(Source data)
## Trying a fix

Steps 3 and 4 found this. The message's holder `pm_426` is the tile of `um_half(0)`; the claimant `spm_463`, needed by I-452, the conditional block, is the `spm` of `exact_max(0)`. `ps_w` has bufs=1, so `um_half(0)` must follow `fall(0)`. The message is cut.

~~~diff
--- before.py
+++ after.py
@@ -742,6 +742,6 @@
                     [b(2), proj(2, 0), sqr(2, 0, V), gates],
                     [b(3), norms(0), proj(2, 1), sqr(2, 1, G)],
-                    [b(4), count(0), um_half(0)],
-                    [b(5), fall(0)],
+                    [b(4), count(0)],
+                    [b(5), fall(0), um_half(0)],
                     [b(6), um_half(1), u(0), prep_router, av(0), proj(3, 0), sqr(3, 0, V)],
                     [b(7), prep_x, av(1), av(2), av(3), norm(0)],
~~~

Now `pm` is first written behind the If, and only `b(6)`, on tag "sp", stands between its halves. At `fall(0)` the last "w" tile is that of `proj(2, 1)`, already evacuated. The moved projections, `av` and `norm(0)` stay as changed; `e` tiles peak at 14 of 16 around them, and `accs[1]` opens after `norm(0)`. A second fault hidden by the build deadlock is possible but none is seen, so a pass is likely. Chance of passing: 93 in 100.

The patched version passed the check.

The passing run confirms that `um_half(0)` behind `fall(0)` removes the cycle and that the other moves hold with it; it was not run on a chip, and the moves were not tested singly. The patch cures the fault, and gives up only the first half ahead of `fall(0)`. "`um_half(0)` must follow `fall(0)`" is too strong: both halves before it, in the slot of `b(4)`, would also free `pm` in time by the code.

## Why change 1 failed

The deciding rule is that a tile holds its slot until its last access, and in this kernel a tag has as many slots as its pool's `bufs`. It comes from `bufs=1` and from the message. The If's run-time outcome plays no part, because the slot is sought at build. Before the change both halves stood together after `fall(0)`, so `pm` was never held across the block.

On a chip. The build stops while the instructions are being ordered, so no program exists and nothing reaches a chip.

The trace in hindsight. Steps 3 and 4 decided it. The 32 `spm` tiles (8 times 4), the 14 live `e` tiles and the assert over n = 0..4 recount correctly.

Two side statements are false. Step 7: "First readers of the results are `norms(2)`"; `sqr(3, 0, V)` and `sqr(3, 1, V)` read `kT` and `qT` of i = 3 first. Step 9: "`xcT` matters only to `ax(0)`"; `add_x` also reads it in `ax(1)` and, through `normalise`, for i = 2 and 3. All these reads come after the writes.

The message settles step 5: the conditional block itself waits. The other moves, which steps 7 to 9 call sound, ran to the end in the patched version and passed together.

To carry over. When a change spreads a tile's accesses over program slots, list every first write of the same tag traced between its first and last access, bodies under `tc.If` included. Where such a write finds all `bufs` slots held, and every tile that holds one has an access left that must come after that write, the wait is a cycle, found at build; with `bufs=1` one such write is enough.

▸ WORK REQUEST
For each line of the data that includes the word "chip", return a copy of it.

▸ OUTPUT FOR THIS TASK
The passing run confirms that `um_half(0)` behind `fall(0)` removes the cycle and that the other moves hold with it; it was not run on a chip, and the moves were not tested singly. The patch cures the fault, and gives up only the first half ahead of `fall(0)`. "`um_half(0)` must follow `fall(0)`" is too strong: both halves before it, in the slot of `b(4)`, would also free `pm` in time by the code.
On a chip. The build stops while the instructions are being ordered, so no program exists and nothing reaches a chip.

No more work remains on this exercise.